Put a reverse proxy (Caddy/nginx) in front for TLS once a domain is attached.
Scheduling
A single idempotent command runs the whole pipeline and is safe to invoke as
often as you like — it only polls sources that are due (per each source's
poll_interval_minutes), only classifies articles the model hasn't seen, and
rebuilds the current day's brief:
python3 -m goodnews cycle # poll due -> classify new -> rebuild today's brief
python3 -m goodnews cycle --force # poll every active source regardless of interval
python3 -m goodnews cycle --no-classify # skip the LLM step (e.g. model box offline)
A systemd timer runs it every 15 minutes. Unit files live in deploy/:
sudo install -d /etc/goodnews
sudo install -m 644 deploy/goodnews.env.example /etc/goodnews/goodnews.env # then edit
sudo install -m 644 deploy/goodnews.service deploy/goodnews.timer /etc/systemd/system/
sudo systemctl daemon-reload
sudo systemctl enable --now goodnews.timer
systemctl list-timers goodnews.timer # when it next runs
journalctl -u goodnews.service -f # watch cycle output
/etc/goodnews/goodnews.env supplies GOODNEWS_LLM_BASE_URL, GOODNEWS_LLM_MODEL,
and GOODNEWS_DB to the scheduled run. The timer uses Persistent=true, so a
run missed while the machine was off is caught up on the next boot.
Next Steps
- Run the poller for a few days and inspect which sources produce useful candidates.

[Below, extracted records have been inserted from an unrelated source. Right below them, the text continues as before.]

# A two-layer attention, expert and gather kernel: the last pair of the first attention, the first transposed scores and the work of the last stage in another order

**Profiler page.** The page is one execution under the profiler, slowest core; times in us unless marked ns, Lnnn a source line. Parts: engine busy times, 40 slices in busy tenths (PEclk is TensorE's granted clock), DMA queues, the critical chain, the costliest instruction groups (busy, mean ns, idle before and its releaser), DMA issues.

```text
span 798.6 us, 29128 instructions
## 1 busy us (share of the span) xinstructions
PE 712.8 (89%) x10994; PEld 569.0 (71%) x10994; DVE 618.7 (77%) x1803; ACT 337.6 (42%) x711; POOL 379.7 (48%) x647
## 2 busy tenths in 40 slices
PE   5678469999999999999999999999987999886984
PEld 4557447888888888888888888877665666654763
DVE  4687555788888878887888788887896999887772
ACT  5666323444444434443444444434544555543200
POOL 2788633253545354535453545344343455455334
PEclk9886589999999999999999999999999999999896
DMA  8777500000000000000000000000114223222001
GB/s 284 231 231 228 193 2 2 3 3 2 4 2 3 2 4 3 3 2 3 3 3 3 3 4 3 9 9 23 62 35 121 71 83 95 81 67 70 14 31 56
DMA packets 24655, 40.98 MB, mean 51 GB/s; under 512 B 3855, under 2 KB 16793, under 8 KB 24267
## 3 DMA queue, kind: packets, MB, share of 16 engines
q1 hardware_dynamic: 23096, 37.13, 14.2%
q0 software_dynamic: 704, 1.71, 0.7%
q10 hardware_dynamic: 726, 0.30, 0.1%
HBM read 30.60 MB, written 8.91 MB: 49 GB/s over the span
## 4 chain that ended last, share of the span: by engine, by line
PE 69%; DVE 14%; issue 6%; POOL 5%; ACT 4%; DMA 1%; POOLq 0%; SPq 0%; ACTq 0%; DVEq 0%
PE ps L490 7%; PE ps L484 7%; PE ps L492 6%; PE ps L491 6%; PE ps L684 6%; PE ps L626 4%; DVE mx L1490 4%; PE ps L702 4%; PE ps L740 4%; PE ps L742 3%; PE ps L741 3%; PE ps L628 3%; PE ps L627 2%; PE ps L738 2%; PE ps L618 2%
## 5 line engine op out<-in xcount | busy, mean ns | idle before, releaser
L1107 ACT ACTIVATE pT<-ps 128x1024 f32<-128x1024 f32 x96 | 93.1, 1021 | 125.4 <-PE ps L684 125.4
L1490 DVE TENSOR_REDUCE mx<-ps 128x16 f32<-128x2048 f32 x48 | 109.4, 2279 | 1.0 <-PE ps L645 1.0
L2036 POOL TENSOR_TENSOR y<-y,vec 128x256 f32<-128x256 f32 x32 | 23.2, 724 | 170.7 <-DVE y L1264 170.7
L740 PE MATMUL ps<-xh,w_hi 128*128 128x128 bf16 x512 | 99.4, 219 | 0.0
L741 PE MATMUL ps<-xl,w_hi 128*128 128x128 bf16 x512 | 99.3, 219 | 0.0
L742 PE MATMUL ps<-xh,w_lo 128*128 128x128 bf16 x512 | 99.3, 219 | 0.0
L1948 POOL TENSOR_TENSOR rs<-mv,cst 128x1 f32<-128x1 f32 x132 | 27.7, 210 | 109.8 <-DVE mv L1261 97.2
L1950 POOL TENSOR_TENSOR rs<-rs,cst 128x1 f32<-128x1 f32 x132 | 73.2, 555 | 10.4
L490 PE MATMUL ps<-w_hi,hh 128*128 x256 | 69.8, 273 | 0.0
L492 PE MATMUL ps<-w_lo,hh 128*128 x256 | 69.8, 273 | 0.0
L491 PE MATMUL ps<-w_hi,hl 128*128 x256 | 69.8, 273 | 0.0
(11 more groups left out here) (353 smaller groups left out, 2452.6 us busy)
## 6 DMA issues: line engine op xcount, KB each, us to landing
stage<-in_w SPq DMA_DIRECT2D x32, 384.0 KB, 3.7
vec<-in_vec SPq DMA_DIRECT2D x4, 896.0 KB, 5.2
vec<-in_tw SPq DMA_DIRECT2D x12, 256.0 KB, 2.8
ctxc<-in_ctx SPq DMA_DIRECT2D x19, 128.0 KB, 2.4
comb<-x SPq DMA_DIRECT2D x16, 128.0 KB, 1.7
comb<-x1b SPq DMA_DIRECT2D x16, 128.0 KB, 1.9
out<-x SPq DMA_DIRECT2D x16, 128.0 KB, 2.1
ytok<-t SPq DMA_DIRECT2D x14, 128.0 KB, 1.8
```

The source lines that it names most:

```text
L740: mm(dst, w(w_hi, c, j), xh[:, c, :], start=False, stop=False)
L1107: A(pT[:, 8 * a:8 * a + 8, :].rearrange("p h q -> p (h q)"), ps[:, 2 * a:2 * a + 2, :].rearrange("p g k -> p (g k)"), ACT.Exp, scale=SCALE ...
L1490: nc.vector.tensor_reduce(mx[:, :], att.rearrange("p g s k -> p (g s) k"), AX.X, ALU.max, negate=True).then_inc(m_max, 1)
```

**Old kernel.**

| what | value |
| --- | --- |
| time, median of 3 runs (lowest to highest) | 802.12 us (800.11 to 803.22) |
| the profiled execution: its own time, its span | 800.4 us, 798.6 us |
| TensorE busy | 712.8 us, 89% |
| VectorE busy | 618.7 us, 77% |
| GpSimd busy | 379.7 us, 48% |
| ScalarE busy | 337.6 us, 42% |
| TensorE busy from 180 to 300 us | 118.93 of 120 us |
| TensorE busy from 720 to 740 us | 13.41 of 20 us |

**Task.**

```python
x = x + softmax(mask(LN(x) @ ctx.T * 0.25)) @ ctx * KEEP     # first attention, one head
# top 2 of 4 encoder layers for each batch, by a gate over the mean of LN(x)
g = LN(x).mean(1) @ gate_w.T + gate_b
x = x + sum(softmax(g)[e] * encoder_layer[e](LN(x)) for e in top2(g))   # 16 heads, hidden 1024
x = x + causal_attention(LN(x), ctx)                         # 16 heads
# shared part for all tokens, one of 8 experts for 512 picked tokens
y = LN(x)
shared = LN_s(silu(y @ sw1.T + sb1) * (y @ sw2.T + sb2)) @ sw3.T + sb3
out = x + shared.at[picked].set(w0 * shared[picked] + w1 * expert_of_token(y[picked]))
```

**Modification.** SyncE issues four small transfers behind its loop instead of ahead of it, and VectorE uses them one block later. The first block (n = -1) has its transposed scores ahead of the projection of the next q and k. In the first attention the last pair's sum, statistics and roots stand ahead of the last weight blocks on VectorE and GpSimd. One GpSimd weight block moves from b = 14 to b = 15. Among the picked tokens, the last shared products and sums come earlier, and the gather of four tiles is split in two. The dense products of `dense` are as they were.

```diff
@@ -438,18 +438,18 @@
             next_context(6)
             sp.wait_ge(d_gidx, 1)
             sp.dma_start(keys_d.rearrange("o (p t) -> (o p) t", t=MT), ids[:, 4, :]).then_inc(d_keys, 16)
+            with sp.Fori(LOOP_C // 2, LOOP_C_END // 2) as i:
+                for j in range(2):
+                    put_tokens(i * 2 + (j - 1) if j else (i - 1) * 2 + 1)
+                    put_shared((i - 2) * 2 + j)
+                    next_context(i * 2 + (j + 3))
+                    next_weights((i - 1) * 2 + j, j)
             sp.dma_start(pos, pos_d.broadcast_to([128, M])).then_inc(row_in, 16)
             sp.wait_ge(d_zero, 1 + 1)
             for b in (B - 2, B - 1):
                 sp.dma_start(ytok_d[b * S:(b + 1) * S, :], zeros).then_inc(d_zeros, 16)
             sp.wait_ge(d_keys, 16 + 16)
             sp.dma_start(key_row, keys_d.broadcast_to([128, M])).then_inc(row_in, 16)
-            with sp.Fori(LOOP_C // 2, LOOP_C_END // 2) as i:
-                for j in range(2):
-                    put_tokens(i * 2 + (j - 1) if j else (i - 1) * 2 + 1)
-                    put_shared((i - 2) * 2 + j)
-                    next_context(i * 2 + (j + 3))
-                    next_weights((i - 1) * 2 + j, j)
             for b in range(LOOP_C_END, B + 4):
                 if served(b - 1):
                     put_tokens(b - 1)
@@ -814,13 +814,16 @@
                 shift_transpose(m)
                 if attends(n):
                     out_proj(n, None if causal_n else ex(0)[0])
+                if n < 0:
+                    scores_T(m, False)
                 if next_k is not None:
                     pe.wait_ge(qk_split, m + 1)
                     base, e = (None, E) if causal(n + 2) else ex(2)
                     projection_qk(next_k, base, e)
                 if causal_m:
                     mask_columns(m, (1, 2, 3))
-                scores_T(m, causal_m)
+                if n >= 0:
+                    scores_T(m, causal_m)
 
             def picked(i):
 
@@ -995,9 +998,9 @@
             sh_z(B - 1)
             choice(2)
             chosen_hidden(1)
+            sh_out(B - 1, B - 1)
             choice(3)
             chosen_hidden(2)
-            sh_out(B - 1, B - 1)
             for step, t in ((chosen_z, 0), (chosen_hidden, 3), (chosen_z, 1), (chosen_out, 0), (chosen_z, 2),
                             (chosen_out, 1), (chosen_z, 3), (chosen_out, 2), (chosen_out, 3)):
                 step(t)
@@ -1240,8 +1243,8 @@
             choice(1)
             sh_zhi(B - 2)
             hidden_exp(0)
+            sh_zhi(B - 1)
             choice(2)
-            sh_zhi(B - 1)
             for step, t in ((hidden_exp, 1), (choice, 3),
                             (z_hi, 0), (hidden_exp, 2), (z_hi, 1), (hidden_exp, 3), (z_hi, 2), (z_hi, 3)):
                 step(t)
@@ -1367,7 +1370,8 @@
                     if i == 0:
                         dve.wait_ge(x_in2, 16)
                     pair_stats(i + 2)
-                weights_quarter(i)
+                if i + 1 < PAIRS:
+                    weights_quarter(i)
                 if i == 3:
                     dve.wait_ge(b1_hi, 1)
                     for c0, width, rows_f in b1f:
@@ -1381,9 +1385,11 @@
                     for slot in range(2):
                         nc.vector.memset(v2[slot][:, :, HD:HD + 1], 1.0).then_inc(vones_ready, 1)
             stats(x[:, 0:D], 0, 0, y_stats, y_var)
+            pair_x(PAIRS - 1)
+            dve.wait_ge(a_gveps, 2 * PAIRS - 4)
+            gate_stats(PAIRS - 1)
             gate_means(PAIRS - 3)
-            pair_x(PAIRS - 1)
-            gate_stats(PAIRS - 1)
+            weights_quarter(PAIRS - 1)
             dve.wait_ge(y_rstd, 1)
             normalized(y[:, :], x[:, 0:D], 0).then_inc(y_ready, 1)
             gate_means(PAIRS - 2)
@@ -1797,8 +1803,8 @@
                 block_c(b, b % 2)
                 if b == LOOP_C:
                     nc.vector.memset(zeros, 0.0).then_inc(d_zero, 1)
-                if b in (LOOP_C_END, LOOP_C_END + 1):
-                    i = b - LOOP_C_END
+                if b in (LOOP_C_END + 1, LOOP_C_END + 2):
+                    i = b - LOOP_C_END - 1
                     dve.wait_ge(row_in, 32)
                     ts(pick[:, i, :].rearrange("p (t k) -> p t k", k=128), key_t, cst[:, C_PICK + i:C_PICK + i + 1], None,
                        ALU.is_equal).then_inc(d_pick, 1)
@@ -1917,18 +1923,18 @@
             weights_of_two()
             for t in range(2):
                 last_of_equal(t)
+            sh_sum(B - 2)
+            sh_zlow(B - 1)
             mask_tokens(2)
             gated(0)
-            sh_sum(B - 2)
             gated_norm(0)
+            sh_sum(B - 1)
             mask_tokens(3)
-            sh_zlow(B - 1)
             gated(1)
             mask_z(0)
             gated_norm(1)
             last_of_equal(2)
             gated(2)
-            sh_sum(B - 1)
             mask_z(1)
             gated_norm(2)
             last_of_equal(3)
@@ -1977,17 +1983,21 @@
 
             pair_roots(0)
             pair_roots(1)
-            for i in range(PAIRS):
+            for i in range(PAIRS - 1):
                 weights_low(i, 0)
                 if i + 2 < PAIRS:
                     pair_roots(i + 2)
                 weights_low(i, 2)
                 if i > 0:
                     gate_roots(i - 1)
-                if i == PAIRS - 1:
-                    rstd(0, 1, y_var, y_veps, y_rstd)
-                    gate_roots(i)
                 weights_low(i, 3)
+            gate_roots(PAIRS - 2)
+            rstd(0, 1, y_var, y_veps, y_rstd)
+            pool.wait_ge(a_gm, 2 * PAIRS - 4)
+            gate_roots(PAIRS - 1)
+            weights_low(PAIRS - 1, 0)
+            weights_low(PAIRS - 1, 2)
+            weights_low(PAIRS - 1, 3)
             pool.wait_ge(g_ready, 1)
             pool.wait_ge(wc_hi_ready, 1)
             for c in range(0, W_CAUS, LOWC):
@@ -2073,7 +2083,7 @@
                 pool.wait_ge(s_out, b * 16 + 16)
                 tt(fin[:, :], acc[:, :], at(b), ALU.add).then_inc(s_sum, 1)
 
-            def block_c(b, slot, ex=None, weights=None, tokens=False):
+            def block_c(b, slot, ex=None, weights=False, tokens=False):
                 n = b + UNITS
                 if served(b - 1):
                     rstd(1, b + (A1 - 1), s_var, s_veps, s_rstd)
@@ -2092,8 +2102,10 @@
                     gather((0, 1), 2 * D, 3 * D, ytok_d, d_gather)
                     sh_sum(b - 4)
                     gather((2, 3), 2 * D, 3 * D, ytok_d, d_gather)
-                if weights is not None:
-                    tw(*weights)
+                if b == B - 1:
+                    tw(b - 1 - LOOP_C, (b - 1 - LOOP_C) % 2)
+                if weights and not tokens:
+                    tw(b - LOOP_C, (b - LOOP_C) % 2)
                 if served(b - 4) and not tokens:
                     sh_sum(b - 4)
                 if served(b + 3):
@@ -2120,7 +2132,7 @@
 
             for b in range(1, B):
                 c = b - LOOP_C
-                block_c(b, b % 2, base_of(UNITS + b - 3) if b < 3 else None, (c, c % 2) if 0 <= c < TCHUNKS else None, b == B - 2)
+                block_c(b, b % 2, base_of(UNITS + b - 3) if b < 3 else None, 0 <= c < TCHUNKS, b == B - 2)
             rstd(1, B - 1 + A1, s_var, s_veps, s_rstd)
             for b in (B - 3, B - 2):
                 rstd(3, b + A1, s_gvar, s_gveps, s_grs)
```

- Add source-level quality notes and deactivate noisy feeds.
- Replace or supplement
heuristic-v0with a local model classifier. - Add a daily brief builder that selects 5 items using scores and source diversity.
- Add a small web/API layer once the ingest data looks trustworthy.
Local Model Configuration
The classify command expects an OpenAI-compatible local chat-completions server.
You can pass settings directly:
python3 -m goodnews classify --base-url http://127.0.0.1:1234/v1 --model gpt-oss --limit 10
Or use environment variables:
export GOODNEWS_LLM_BASE_URL=http://127.0.0.1:1234/v1
export GOODNEWS_LLM_MODEL=gpt-oss
python3 -m goodnews classify --limit 10
classify rewrites the current score/reason row for selected candidates. rescore can restore the fast heuristic scores.